Purbalingga adalah wilayah yang dikenal dengan pabrik bulu mata palsu. Perusahaan-perusahaan bulu mata mempekerjakan ibu-ibu setempat dan hasilnya diekspor ke luar negeri. Cukup dengan mengetik kata kunci ‘bulu mata Purbalingga’ pada mesin pencari di internet, kita akan menemukan ratusan berita soal prestasi bulu mata ini dipakai artis-artis international. Tak segemerlap pemberitaan, nasib pekerjanya justru terjungkal. Sehelai bulu mata dihargai tak sampai 700 rupiah. Dengan kalkulasi tiap pekerja mengerjakan rata-rata 20 pasang, maka penghasilan tiap orang per bulannya tak sampai setengah dari UMK.
Secara teori kita mengenal kategorisasi kebutuhan: primer, sekunder, dan tersier. Namun dalam masyarakat dengan sistem kekerabatan yang kental, pengelompokan jenis kebutuhan ini menjadi lebur. Sebab kebutuhan untuk memenuhi peran sosial kadang memiliki urgensi yang sama dengan kebutuhan primer. Hal ini dialami rumah tangga Suwitno-Suwini ketika mereka harus memutar otak mencari uang untuk membayar arisan. Fenomena ini tentu tak asing bagi masyarakat Indonesia yang dikenal lebih mengutamakan kepentingan kelompok dibandingkan kepentingan pribadi. Kegagapan dalam mengatur skala prioritas di tengah penghasilan yang terbatas hanya sebuah isu kecil dalam Penderes dan Pengidep. Melalui tangkapan observasionalnya, film ini mengundang penonton untuk mempertanyakan banyak hal. Mengapa kebutuhan mereka tetap tak terpenuhi bahkan ketika suami-istri ini sama-sama bekerja? Berapa penghasilan mereka sebagai tenaga kerja harian?

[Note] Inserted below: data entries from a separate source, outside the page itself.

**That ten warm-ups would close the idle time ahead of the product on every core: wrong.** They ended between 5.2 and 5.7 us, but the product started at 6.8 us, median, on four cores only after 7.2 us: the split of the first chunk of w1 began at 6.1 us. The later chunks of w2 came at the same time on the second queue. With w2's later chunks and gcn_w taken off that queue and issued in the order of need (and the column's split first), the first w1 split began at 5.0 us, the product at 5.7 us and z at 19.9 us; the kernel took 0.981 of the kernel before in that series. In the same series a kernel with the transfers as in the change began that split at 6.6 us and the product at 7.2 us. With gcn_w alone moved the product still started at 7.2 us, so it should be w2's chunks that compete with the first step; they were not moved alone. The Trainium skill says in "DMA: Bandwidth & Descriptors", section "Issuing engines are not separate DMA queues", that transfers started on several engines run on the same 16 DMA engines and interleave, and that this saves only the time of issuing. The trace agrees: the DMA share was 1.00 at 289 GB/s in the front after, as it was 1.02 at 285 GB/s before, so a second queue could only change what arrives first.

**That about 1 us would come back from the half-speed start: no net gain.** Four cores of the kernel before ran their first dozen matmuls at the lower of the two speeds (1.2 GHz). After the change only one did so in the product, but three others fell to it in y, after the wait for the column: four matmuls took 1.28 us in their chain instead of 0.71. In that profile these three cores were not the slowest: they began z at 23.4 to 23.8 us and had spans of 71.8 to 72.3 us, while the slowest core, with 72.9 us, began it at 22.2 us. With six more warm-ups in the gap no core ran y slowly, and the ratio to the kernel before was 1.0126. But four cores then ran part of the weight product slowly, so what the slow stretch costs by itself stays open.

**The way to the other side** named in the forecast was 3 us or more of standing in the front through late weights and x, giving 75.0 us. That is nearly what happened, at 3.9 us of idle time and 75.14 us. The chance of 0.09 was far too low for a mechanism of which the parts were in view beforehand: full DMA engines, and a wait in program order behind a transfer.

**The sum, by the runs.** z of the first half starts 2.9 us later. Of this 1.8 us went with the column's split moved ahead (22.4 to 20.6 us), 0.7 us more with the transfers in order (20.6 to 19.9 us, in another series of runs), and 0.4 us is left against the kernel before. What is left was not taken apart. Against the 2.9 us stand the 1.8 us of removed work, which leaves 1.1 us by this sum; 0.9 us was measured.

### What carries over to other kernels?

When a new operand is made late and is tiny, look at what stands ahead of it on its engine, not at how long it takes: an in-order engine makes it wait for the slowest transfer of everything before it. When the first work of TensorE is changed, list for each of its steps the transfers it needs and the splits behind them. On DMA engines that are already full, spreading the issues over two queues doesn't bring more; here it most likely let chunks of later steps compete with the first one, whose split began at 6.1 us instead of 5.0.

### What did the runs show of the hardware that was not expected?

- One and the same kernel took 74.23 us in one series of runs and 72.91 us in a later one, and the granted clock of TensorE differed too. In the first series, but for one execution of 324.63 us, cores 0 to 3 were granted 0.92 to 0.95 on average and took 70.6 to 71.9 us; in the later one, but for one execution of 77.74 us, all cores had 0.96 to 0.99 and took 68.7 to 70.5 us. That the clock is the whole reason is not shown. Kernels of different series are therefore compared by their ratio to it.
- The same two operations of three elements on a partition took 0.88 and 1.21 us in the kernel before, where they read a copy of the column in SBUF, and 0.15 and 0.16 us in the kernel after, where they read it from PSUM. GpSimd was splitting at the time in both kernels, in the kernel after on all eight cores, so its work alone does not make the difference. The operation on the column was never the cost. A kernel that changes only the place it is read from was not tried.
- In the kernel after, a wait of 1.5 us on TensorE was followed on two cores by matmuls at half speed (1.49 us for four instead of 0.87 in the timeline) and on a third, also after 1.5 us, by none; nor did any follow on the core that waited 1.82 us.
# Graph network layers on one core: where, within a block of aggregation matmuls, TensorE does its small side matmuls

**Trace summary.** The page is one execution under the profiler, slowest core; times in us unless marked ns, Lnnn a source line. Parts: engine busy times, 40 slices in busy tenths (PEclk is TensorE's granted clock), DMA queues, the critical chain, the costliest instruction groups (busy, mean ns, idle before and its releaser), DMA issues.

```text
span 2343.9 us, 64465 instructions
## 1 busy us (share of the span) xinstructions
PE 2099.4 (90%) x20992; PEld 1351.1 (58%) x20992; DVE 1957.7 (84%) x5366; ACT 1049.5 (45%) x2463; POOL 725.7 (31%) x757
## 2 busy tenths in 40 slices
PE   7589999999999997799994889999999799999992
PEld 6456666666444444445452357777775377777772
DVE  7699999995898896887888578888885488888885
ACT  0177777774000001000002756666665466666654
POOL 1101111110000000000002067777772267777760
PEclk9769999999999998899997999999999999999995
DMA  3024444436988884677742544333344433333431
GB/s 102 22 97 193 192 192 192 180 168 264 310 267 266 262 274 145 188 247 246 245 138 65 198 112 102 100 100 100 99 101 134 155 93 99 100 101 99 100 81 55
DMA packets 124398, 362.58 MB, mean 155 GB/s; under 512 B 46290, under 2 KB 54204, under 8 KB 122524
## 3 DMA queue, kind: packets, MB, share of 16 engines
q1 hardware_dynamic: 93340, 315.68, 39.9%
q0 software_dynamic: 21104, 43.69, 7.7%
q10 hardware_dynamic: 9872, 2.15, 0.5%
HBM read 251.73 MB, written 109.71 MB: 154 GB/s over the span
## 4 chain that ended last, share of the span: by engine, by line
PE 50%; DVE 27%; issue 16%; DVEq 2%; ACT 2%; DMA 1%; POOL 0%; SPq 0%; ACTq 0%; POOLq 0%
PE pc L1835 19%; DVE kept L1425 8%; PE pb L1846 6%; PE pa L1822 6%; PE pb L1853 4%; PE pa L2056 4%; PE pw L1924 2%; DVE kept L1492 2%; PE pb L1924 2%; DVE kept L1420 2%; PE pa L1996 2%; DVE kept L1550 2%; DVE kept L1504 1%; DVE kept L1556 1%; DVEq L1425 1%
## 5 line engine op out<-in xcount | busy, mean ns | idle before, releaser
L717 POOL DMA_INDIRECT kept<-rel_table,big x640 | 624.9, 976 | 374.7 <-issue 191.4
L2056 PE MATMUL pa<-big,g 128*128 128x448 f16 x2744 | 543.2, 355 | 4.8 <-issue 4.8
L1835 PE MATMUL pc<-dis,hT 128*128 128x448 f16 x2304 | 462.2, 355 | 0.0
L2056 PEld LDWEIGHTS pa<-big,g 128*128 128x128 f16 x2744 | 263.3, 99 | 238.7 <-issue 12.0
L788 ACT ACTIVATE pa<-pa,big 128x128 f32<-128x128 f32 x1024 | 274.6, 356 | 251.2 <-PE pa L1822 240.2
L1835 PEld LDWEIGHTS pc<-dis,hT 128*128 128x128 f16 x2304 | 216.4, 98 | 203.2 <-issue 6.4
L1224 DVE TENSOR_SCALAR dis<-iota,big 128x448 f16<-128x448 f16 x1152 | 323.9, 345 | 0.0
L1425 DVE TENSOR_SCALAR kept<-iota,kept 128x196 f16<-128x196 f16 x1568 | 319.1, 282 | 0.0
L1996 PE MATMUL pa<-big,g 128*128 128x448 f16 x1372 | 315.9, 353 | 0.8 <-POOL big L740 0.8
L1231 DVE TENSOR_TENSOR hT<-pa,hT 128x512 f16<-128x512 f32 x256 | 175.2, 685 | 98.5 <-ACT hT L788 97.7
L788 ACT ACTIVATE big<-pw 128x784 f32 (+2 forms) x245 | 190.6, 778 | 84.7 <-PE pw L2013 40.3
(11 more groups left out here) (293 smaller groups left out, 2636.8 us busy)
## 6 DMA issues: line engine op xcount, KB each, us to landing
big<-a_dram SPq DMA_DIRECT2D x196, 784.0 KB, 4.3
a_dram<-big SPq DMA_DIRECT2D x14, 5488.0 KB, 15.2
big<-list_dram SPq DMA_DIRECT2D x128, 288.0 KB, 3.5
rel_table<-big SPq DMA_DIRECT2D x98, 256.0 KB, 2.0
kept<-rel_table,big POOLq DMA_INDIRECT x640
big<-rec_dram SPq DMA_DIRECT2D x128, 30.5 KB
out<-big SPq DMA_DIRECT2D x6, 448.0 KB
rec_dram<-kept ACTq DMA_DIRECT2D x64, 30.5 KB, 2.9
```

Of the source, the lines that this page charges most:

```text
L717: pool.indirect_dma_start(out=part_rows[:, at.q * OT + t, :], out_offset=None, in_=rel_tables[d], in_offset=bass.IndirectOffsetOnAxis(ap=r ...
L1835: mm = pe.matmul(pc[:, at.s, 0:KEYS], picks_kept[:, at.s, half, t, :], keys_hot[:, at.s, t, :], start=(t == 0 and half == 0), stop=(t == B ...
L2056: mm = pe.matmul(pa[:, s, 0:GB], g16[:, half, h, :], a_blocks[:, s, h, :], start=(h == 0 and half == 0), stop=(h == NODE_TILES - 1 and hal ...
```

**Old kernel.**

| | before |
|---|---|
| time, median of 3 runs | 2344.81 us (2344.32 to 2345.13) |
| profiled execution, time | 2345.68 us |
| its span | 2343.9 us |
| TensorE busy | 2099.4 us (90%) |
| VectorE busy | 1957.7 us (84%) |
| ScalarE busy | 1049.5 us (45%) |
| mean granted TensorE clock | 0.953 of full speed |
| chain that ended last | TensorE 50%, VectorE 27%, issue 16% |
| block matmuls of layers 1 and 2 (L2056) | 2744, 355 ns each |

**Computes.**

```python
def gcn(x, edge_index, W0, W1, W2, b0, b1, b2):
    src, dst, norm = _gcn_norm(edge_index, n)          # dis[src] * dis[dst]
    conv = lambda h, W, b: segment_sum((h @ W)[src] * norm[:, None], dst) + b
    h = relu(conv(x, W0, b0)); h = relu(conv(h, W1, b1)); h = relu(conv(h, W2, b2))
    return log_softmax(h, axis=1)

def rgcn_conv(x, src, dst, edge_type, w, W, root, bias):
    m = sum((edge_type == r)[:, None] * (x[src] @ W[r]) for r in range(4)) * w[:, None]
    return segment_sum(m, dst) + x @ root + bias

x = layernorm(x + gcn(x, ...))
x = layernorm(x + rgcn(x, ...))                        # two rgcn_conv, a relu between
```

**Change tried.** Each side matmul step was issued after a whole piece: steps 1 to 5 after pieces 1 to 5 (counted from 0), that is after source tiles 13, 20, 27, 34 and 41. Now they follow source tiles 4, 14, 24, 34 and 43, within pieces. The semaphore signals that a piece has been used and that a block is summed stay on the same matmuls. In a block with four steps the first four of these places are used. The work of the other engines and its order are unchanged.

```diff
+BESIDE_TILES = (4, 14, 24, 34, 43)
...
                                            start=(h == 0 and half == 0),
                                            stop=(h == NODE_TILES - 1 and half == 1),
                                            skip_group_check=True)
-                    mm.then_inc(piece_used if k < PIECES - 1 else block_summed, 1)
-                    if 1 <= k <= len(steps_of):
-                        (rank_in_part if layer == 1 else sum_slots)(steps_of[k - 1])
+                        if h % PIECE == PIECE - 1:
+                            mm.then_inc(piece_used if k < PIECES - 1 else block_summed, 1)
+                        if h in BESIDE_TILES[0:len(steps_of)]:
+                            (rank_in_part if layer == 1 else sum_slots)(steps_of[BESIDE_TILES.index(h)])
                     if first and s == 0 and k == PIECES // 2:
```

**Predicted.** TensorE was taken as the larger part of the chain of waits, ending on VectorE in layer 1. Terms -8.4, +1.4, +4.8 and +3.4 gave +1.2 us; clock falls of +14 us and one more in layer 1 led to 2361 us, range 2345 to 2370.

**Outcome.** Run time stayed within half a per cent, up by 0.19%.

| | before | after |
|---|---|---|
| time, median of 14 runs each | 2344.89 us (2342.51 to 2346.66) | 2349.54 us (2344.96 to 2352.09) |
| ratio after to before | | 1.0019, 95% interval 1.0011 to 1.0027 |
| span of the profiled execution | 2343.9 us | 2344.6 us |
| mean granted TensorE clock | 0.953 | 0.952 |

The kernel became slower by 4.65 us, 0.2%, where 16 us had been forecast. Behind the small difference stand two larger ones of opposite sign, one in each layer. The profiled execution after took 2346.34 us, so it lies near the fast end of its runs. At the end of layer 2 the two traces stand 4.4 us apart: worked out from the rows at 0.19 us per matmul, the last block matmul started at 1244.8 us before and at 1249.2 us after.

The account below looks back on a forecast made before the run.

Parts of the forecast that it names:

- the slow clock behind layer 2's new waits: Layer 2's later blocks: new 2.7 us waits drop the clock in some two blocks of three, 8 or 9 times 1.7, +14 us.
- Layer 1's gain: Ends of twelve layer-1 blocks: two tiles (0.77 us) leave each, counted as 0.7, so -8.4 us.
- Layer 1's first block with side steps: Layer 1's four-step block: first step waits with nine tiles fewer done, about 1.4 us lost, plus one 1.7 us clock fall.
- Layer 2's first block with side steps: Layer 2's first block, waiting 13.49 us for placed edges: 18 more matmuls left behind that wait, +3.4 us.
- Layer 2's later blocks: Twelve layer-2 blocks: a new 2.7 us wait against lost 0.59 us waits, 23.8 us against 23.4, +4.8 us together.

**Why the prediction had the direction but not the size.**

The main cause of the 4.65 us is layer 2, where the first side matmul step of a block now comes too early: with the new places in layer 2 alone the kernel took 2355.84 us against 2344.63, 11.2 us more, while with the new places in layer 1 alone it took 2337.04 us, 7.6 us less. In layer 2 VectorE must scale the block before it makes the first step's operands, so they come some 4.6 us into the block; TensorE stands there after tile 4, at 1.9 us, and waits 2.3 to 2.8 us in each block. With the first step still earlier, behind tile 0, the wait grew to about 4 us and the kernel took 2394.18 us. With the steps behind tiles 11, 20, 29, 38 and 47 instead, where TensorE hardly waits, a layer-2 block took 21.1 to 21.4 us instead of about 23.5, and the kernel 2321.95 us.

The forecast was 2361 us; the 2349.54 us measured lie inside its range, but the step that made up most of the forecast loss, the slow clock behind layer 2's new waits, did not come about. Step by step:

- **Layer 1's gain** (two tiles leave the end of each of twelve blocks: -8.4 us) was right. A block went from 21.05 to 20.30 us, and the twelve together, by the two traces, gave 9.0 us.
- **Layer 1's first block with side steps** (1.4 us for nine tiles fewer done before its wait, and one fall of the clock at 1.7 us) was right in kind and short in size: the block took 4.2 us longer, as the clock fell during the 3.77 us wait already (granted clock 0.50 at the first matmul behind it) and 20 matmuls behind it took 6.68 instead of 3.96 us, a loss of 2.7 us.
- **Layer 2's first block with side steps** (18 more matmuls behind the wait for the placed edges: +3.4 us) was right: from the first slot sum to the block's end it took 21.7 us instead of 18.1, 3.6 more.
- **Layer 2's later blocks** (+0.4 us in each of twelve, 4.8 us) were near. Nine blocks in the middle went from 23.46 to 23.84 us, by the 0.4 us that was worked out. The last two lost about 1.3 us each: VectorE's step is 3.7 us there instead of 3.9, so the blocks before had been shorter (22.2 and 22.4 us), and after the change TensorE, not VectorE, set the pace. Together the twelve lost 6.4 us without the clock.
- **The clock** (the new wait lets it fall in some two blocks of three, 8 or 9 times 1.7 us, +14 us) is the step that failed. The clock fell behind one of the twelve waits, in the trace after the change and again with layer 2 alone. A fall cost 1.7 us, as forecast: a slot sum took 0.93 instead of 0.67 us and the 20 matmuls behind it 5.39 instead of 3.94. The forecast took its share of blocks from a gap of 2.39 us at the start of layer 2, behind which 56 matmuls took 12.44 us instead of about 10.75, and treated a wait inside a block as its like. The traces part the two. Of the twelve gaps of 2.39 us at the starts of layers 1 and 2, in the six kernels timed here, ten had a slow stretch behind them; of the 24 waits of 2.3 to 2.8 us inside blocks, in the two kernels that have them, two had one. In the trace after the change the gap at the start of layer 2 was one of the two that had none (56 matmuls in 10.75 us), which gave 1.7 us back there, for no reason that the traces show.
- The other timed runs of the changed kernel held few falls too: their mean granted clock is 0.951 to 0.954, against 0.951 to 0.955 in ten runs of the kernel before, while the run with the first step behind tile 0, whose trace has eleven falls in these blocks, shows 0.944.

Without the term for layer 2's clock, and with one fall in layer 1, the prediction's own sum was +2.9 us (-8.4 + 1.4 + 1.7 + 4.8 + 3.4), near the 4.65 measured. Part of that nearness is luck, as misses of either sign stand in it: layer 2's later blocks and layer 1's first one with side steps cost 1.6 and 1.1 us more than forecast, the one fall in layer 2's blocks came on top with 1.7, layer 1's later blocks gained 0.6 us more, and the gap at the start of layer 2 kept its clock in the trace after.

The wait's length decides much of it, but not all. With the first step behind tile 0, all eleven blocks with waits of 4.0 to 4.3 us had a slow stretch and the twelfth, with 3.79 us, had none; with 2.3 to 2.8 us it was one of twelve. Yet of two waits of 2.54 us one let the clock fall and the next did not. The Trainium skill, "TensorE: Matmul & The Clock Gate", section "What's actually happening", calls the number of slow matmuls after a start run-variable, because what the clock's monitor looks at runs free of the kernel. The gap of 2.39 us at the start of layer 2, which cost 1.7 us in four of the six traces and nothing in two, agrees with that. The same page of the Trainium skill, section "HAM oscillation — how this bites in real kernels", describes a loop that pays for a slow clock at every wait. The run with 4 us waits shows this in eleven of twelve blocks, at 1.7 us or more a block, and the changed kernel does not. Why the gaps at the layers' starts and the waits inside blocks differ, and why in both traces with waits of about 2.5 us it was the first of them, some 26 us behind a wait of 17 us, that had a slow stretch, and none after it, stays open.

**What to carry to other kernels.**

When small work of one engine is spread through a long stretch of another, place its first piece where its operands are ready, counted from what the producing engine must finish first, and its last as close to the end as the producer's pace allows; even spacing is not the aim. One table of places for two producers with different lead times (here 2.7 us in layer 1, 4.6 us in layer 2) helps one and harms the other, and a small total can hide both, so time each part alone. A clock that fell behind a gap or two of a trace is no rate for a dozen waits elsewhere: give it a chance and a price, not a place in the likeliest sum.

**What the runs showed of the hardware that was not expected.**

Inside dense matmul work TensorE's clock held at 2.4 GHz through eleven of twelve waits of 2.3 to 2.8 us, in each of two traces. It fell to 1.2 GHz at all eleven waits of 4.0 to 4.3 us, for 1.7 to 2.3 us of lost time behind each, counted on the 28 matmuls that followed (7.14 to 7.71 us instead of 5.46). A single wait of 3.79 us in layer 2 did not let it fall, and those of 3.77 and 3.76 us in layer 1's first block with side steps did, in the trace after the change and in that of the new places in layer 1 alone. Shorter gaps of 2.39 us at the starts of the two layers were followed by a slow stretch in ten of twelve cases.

Pada 2014, tahun yang sama ketika film ini dibuat, UMK Purbalingga Rp 1.023.000 per orang. Jika ada 2 anggota keluarga yang bekerja, maka dapat diasumsikan bahwa penghasilan idealnya adalah 2 kali lipat dari UMK. Namun fakta di lapangan tak sesederhana itu. Masyarakat yang berasal dari kelompok ekonomi menengah ke bawah seringkali tak mampu memiliki penghasilan yang cukup, terutama mereka yang bekerja serabutan dan bergantung pada upah harian, atau yang dipekerjakan lepas tanpa kontrak. Film ini boleh jadi hanya menampilkan satu kehidupan keluarga kecil. Namun Suwitno dan Suwini adalah potret dari banyak keluarga lain yang tak mendapat perlindungan kerja dan di waktu bersamaan tidak cukup berdaya untuk mengambil pilihan lain. Sehingga satu-satunya jalan adalah mengerjakan apa yang tersedia dengan sebaik-baiknya, sekalipun hasilnya jauh dari cukup.